Weingarten has been vocal in recent months about those who have decided not to get the vaccine, writing tweets and columns about those who decided not to do so.

In one tweet on October 30, Weingarten wrote on Twitter that "The 'vaccine hesitant' are selfish idiots whose selfish idiocy is killing people but we are not allowed to say that because why?"

In a September 9 column, he equated those who are "vaccine hesitant to the person on the highway that speeds up as a person attempts to pass them in the neighboring lane.

"He was exactly the kind of an idiot who is an anti-vaxxer. Absolutely certain of his 'right' to do something, and obnoxiously protective of it, and oblivious to the damage he might be causing," Weingarten wrote on the man who refused to let him pass.

Weingarten though has expressed doubts about the vaccine and the speed in which the Trump administration had proposed it would be issued to the public.

In a November 24, 2020 tweet, Weingarten asked Twitter: "Okay, would you get the vaccine if it involved four days of intense, firehose diarrhea, a day of projectile vomiting, and a month of urinary incontinence and two months of sexual impotence?" referring to early on claims of harsh side effects of the vaccine.

66.6 percent of respondents said no to the question.

In another snarky column, Weingarten asked a theoretical physicist if the Trump administration's "Warp Speed" title to the operation was physically possible.

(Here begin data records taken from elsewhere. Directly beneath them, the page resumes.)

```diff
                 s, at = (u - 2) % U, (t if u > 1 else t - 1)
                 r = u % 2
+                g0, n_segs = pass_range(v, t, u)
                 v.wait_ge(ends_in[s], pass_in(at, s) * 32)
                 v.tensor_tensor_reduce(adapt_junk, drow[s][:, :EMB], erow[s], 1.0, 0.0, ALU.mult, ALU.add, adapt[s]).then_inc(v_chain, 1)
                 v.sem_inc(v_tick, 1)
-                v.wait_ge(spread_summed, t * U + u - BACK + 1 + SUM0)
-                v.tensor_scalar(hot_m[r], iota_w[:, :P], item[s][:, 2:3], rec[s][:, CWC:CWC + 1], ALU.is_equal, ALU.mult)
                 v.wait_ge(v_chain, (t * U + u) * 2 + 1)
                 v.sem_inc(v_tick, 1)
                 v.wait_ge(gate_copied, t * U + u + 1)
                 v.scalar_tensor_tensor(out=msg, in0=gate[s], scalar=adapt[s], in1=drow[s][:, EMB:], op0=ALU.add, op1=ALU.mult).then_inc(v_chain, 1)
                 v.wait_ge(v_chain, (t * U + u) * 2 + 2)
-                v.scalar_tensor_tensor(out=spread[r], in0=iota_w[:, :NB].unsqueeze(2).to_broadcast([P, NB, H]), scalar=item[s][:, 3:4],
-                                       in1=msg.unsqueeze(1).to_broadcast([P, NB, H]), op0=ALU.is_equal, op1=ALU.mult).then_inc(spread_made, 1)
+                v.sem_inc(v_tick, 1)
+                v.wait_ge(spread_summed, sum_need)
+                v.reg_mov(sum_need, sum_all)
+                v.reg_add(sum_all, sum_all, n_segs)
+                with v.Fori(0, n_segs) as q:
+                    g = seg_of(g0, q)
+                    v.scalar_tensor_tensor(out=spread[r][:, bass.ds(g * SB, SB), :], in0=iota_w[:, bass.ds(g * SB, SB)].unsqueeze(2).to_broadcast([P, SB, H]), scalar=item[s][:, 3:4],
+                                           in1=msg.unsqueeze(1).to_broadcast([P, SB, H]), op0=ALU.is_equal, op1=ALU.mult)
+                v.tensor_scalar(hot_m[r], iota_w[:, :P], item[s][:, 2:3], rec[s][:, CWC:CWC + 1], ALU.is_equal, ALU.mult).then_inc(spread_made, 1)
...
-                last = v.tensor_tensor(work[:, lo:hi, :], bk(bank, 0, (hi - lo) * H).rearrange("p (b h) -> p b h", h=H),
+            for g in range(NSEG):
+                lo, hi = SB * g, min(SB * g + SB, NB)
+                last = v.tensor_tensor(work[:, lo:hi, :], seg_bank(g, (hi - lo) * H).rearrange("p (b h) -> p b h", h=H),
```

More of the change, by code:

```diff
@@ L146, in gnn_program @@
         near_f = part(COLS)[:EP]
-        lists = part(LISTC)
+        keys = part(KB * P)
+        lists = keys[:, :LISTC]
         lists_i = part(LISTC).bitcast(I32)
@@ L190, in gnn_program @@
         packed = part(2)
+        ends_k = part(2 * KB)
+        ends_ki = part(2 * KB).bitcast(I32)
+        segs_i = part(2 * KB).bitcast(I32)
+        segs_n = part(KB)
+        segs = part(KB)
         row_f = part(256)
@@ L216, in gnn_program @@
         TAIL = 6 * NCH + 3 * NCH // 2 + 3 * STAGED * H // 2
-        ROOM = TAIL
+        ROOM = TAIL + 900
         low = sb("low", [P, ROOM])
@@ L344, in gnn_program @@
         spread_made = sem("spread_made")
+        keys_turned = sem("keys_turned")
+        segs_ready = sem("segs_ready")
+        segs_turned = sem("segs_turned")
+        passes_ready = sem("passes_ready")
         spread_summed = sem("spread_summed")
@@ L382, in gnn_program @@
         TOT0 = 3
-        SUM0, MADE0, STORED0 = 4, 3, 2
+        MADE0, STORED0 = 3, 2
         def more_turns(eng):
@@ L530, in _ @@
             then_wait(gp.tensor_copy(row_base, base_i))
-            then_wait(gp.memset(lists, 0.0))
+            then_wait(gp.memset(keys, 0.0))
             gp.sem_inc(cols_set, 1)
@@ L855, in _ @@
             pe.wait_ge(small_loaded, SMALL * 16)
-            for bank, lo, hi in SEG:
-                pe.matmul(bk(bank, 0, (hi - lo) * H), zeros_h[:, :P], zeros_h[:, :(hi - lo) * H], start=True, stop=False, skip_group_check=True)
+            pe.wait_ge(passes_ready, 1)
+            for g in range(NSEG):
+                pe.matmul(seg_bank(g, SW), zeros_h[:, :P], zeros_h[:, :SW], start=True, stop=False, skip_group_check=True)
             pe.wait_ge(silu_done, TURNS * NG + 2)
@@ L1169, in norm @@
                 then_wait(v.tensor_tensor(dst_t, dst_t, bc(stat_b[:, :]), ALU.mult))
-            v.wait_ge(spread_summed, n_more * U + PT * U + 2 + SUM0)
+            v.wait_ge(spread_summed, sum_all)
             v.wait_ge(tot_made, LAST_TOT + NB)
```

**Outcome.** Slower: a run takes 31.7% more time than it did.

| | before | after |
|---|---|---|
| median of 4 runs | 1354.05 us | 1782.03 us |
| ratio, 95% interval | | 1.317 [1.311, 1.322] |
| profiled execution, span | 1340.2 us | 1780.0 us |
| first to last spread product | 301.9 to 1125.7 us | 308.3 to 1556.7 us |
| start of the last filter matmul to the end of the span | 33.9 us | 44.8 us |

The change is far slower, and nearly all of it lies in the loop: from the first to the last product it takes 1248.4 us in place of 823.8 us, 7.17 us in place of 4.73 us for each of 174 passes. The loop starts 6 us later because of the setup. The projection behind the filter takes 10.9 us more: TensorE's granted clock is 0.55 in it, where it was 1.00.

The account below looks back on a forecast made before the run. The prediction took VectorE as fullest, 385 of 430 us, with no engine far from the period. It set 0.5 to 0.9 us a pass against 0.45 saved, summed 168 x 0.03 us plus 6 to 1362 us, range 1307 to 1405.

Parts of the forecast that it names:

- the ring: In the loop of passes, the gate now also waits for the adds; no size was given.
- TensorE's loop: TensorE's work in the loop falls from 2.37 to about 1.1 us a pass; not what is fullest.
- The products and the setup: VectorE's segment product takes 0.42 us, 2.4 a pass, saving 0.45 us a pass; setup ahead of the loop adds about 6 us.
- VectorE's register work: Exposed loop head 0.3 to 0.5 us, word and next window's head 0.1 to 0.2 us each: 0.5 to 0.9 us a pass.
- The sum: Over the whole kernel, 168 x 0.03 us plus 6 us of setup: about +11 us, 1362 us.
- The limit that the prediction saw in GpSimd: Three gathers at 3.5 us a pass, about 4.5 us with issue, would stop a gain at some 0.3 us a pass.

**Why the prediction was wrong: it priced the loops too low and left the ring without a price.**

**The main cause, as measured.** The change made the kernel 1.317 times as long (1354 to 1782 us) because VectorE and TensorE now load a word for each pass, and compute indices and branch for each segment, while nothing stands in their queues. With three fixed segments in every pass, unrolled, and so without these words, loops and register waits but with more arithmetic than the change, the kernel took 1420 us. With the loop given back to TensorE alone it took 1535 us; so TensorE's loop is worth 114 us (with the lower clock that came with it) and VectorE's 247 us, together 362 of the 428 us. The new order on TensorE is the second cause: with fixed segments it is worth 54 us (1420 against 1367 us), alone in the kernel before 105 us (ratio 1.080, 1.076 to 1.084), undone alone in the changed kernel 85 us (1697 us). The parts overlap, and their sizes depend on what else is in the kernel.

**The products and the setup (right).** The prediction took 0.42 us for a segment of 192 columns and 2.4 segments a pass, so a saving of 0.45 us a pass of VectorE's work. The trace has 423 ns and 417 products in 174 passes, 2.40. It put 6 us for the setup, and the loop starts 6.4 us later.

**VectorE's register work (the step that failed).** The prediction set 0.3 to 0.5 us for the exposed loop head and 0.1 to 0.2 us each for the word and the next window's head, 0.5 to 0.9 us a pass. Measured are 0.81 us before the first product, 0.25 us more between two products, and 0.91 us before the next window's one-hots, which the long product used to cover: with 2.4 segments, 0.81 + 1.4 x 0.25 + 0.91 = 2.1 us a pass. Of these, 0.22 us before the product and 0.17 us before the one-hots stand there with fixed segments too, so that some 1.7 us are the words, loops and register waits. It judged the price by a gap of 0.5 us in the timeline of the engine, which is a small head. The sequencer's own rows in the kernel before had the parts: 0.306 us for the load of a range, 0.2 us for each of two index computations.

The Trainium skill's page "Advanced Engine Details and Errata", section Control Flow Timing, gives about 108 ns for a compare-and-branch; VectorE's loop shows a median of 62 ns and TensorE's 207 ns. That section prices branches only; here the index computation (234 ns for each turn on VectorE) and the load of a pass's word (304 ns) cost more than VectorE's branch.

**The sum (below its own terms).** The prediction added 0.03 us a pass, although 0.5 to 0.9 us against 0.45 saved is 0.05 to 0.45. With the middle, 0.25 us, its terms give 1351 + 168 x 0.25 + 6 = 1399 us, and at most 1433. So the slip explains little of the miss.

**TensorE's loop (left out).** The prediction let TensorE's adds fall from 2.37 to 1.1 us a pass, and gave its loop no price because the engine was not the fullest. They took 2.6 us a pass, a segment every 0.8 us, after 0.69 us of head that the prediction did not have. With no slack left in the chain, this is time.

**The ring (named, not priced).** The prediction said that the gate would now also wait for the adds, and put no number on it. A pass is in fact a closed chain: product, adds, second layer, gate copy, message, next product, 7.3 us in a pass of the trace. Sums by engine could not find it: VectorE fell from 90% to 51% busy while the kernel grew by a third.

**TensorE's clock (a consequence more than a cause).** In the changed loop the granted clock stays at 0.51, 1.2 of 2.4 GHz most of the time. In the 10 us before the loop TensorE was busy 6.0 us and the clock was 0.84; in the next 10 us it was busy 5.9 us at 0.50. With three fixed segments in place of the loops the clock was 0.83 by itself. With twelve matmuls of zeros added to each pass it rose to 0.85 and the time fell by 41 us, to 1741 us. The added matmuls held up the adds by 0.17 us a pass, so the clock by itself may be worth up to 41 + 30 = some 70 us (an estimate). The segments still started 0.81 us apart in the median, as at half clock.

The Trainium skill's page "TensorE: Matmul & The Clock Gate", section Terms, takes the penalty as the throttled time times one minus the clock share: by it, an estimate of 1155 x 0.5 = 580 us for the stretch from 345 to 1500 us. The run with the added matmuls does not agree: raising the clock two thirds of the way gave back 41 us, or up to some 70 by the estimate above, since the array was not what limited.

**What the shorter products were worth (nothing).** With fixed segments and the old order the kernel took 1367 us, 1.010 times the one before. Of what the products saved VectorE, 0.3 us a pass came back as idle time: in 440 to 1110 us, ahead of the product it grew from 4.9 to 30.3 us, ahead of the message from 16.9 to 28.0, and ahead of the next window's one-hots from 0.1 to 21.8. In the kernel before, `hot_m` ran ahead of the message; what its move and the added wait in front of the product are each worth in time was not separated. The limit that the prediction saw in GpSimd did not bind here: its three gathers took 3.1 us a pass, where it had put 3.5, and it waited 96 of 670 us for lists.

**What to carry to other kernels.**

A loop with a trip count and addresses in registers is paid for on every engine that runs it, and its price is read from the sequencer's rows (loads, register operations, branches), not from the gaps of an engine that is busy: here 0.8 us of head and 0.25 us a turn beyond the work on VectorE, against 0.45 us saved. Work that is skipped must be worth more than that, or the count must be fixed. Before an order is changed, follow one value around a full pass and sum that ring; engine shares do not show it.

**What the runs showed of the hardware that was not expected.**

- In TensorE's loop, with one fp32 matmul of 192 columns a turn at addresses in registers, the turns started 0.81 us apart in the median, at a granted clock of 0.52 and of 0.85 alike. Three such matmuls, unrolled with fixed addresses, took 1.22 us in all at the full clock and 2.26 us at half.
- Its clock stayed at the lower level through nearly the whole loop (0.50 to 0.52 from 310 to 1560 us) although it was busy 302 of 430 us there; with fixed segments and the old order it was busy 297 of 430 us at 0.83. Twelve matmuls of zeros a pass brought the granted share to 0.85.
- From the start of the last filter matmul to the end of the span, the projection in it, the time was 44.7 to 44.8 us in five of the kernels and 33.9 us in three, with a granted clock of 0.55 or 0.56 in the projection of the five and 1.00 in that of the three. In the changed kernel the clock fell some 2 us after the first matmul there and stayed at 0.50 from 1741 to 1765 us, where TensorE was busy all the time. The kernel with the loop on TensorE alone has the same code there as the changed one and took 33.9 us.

"So, this warp speed thing! Going at warp speed — literally at, or faster than, the speed of light — how fast can the president bring this project in? Might it be done already?" Weingarten asked Sean Carroll, a theoretical physicist at Cal Tech.

"Warp speed is physically impossible. It is unfeasible based on absolutely everything we know about the laws of physics. I am 99.99 percent confident of that," Carroll responded.

Weingarten jokingly stated that "surely, that can't be true! The president said it!" Adding that the phrase had appeared on Star Trek.

He then moved on to the idea of Wormholes, "to save the president's terminology," but Carroll disproved that claim as well.

Americans across the country have been protesting vaccine mandates, stating that it violates an individual's right to make medical decisions for themselves.

Most recently in Los Angeles, thousands of protestors gathered outside Los Angeles City Hall on Monday to protest the vaccine mandate for all city workers that went into effect that day.

"I'm here to show support for the men and women in law enforcement, the firefighters, those working in sanitation … who are here not so much against being vaccinated, or the vaccine, but they're against being forced to do so by our local government," commented Moses Castillo, a retired ex-detective with the LAPD.

The rally was organized by the group Firefighters 4 Freedom, which was dubbed "A March for Freedom." It was attended by firefighters, police officers, electrical workers, sanitation workers, and city government employees, according to KTLA 5.